• **Source records**:
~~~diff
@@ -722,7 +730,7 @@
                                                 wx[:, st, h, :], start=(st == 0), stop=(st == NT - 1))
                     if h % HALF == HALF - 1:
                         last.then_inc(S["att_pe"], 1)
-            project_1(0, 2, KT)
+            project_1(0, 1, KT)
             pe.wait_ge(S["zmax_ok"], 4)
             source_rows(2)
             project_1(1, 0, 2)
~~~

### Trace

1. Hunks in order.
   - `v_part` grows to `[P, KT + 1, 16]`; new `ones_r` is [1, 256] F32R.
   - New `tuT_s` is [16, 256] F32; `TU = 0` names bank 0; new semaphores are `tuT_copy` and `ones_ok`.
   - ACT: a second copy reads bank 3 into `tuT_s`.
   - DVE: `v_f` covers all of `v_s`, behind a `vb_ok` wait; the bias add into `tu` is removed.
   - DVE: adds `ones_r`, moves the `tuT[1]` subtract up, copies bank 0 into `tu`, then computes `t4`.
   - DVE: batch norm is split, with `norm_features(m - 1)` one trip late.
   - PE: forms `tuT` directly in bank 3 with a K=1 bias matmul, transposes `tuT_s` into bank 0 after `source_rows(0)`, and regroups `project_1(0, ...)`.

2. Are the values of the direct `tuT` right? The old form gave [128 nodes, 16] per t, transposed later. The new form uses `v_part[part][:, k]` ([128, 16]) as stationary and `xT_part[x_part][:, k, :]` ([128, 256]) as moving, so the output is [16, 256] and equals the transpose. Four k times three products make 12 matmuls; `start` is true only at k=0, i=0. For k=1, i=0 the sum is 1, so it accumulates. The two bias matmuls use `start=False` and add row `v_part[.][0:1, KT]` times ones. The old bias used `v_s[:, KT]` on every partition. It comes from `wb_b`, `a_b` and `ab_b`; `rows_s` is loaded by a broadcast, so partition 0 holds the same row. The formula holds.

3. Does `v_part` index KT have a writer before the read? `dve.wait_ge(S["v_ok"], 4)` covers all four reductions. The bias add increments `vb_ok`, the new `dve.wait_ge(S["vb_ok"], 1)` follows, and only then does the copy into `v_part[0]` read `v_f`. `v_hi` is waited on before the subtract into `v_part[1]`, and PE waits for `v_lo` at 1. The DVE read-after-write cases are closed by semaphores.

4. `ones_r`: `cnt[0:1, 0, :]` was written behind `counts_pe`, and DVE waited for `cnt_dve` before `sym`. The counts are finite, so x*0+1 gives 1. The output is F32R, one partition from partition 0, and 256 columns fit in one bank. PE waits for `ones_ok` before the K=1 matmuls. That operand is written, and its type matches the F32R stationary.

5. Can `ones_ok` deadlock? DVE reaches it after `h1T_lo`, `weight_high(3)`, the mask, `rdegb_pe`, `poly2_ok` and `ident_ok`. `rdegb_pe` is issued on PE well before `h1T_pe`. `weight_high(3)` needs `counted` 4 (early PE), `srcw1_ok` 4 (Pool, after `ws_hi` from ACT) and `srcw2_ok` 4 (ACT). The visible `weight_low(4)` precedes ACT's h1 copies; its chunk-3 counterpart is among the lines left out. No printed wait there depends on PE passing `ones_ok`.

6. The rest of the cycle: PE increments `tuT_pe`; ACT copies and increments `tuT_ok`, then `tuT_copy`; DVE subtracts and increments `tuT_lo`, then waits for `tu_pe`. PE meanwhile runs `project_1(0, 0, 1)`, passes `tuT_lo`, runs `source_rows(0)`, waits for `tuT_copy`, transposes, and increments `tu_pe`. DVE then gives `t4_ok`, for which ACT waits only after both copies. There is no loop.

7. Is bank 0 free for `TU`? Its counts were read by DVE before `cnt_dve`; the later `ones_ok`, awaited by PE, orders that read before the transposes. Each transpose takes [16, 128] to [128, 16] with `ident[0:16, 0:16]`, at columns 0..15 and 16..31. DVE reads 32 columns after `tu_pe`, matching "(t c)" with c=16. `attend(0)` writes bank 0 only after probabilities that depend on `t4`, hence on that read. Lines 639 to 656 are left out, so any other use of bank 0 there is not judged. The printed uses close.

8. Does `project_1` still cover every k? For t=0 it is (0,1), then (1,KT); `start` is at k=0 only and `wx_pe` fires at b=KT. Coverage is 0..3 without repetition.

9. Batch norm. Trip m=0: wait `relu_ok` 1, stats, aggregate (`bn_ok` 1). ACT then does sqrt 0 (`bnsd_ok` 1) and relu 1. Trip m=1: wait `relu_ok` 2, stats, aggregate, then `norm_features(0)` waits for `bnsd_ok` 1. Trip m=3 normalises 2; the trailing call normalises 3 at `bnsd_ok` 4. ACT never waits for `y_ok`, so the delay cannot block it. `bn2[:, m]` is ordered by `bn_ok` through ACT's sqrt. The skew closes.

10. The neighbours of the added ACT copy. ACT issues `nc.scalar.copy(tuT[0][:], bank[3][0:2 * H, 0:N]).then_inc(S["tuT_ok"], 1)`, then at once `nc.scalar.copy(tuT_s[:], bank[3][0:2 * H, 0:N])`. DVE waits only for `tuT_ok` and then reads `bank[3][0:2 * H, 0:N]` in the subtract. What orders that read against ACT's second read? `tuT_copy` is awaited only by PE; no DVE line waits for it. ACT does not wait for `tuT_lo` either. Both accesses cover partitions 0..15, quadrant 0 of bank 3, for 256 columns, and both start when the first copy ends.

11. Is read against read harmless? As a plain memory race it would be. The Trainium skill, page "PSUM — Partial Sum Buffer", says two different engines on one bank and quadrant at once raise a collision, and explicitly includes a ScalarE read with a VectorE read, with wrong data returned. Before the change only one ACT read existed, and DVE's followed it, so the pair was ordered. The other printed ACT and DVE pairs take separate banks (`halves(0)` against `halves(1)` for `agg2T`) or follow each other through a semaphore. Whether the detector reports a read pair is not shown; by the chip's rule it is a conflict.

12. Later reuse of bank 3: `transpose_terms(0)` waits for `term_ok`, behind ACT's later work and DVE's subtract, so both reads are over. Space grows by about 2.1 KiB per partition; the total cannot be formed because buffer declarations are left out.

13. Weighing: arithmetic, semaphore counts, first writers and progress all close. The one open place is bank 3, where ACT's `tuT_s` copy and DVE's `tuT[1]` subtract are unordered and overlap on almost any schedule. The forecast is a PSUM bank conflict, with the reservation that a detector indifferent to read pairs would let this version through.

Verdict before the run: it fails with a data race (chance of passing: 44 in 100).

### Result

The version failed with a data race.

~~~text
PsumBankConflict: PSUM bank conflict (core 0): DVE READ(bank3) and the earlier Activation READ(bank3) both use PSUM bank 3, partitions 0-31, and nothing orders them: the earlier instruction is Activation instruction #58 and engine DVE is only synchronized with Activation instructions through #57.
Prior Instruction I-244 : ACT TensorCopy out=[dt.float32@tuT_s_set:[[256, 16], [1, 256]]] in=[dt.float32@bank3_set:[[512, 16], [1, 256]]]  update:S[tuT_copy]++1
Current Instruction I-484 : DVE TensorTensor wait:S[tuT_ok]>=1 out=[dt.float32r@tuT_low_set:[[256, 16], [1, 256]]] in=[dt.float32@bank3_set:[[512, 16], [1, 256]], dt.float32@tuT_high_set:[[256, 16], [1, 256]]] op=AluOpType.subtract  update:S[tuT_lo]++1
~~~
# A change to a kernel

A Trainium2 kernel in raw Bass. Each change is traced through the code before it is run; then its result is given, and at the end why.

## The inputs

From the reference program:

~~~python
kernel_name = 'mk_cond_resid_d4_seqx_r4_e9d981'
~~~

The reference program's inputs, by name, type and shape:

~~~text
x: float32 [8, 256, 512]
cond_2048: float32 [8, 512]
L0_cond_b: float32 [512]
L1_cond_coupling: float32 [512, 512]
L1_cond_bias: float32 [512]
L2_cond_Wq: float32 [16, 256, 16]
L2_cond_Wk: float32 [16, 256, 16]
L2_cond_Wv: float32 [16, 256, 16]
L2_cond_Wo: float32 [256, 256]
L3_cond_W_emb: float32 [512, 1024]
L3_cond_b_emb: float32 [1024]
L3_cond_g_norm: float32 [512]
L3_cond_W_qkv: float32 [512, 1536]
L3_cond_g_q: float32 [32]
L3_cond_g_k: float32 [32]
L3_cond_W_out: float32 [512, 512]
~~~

• **Task objective**:
Take the listing above from its first line through the line containing "closed by semaphores.", and transcribe that stretch exactly, with no other lines.

• **Answer below**:
~~~diff
@@ -722,7 +730,7 @@
                                                 wx[:, st, h, :], start=(st == 0), stop=(st == NT - 1))
                     if h % HALF == HALF - 1:
                         last.then_inc(S["att_pe"], 1)
-            project_1(0, 2, KT)
+            project_1(0, 1, KT)
             pe.wait_ge(S["zmax_ok"], 4)
             source_rows(2)
             project_1(1, 0, 2)
~~~

### Trace

1. Hunks in order.
   - `v_part` grows to `[P, KT + 1, 16]`; new `ones_r` is [1, 256] F32R.
   - New `tuT_s` is [16, 256] F32; `TU = 0` names bank 0; new semaphores are `tuT_copy` and `ones_ok`.
   - ACT: a second copy reads bank 3 into `tuT_s`.
   - DVE: `v_f` covers all of `v_s`, behind a `vb_ok` wait; the bias add into `tu` is removed.
   - DVE: adds `ones_r`, moves the `tuT[1]` subtract up, copies bank 0 into `tu`, then computes `t4`.
   - DVE: batch norm is split, with `norm_features(m - 1)` one trip late.
   - PE: forms `tuT` directly in bank 3 with a K=1 bias matmul, transposes `tuT_s` into bank 0 after `source_rows(0)`, and regroups `project_1(0, ...)`.

2. Are the values of the direct `tuT` right? The old form gave [128 nodes, 16] per t, transposed later. The new form uses `v_part[part][:, k]` ([128, 16]) as stationary and `xT_part[x_part][:, k, :]` ([128, 256]) as moving, so the output is [16, 256] and equals the transpose. Four k times three products make 12 matmuls; `start` is true only at k=0, i=0. For k=1, i=0 the sum is 1, so it accumulates. The two bias matmuls use `start=False` and add row `v_part[.][0:1, KT]` times ones. The old bias used `v_s[:, KT]` on every partition. It comes from `wb_b`, `a_b` and `ab_b`; `rows_s` is loaded by a broadcast, so partition 0 holds the same row. The formula holds.

3. Does `v_part` index KT have a writer before the read? `dve.wait_ge(S["v_ok"], 4)` covers all four reductions. The bias add increments `vb_ok`, the new `dve.wait_ge(S["vb_ok"], 1)` follows, and only then does the copy into `v_part[0]` read `v_f`. `v_hi` is waited on before the subtract into `v_part[1]`, and PE waits for `v_lo` at 1. The DVE read-after-write cases are closed by semaphores.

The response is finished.